:: Your goal ::
Write out every line below that contains "moves".

:: Record extracts ::
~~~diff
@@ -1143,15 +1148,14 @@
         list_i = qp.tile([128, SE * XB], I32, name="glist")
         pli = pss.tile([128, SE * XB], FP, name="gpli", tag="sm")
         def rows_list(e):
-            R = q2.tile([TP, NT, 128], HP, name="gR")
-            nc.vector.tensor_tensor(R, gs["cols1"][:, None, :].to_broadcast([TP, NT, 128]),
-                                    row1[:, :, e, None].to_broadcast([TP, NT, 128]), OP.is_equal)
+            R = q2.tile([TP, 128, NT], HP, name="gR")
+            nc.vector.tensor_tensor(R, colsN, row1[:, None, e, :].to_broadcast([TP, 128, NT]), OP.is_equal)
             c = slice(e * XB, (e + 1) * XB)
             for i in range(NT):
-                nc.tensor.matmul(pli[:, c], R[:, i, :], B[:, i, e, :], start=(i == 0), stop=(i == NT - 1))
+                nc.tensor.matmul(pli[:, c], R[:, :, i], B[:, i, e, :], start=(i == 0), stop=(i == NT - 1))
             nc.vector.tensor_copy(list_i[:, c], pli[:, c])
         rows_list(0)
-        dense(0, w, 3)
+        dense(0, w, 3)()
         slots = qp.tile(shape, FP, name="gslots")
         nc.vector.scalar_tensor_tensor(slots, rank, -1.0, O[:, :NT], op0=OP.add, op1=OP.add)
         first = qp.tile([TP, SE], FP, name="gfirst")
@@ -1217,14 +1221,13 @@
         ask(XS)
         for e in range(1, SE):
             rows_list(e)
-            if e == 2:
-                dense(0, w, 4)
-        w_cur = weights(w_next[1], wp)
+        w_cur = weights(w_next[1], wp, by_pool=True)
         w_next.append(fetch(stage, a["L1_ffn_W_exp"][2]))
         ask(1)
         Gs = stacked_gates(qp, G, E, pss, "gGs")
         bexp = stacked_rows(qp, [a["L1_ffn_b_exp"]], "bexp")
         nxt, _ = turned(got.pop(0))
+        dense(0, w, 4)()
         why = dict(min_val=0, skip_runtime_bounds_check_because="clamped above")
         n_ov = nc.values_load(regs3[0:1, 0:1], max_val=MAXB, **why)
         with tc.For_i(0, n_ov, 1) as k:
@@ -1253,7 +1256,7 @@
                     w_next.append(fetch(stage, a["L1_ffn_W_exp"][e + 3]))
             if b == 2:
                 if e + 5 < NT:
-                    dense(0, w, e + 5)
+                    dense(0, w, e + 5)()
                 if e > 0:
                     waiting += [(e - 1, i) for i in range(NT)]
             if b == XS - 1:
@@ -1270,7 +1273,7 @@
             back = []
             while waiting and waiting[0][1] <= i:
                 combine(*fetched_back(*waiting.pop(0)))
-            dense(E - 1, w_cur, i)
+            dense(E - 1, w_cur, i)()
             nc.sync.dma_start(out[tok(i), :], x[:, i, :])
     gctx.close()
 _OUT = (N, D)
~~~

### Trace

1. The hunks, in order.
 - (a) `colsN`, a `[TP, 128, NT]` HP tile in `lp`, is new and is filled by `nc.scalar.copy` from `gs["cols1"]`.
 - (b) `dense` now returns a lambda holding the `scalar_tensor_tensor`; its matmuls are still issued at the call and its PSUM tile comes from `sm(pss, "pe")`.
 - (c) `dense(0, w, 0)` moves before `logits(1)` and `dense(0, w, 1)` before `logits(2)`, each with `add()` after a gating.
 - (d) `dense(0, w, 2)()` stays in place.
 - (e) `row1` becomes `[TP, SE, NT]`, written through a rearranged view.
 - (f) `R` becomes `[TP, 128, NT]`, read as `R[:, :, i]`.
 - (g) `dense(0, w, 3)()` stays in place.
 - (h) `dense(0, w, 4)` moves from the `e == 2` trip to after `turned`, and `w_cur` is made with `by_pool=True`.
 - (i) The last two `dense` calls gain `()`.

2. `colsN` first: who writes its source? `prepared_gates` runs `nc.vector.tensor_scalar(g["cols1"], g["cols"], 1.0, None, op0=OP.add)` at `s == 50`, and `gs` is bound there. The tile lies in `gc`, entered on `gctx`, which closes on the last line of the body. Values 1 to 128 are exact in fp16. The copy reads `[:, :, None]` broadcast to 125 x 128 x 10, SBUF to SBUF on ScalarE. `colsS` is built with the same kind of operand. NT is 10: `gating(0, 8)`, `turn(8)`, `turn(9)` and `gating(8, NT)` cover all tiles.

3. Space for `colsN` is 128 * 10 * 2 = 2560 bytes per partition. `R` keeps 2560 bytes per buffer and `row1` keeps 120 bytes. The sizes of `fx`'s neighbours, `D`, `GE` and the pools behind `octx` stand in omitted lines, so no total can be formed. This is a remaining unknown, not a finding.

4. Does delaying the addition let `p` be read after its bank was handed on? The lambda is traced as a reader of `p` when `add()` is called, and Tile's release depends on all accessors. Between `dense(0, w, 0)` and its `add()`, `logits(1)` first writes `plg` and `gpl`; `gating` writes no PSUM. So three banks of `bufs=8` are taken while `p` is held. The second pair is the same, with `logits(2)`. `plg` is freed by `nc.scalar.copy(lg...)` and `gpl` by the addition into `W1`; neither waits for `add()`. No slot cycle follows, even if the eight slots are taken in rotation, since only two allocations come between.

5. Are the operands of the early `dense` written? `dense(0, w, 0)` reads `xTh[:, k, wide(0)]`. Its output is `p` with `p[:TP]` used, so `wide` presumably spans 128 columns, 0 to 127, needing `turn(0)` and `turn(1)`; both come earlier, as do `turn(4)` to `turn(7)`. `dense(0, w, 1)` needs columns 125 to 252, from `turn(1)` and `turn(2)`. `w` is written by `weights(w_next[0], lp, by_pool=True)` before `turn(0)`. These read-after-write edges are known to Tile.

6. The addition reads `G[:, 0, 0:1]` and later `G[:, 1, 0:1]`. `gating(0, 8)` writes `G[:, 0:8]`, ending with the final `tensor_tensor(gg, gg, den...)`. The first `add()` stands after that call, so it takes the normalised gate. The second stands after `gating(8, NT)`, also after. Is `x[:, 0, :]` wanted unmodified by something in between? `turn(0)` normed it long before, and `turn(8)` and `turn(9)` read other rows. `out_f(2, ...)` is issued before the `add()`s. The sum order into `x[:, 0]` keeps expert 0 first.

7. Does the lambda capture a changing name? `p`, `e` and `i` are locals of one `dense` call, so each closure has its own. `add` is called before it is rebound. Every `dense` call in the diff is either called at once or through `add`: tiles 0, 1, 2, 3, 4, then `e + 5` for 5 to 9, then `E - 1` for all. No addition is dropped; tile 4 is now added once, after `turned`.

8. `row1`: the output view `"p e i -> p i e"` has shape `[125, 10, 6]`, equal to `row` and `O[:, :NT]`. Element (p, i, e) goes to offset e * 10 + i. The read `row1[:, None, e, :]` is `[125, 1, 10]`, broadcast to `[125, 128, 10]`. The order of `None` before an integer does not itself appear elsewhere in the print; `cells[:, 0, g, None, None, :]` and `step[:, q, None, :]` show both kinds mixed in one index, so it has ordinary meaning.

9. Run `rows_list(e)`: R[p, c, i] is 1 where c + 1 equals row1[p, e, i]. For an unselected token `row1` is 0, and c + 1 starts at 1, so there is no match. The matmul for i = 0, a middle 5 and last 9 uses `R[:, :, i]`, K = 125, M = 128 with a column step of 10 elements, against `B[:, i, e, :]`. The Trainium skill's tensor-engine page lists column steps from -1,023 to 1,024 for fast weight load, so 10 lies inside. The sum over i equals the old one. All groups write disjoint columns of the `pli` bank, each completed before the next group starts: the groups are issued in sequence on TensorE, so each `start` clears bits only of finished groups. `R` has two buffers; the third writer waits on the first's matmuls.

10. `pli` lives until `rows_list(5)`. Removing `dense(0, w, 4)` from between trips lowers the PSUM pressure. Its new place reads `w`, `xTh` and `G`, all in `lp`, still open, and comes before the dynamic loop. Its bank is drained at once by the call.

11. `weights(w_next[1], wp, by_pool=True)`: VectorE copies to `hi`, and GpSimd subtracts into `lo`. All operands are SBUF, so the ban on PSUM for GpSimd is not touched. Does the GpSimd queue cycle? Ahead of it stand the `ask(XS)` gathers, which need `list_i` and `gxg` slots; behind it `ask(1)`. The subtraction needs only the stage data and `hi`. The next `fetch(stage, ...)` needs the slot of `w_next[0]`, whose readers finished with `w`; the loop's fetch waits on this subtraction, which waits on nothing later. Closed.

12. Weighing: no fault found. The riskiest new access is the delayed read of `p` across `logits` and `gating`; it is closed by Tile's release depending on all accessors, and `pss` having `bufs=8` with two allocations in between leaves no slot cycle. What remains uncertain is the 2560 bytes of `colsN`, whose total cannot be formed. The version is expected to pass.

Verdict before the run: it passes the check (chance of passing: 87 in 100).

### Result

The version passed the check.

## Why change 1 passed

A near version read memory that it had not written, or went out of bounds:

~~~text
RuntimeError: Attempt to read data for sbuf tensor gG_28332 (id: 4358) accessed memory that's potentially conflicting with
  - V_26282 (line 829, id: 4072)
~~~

:: Written solution ::
 - (c) `dense(0, w, 0)` moves before `logits(1)` and `dense(0, w, 1)` before `logits(2)`, each with `add()` after a gating.
 - (h) `dense(0, w, 4)` moves from the `e == 2` trip to after `turned`, and `w_cur` is made with `by_pool=True`.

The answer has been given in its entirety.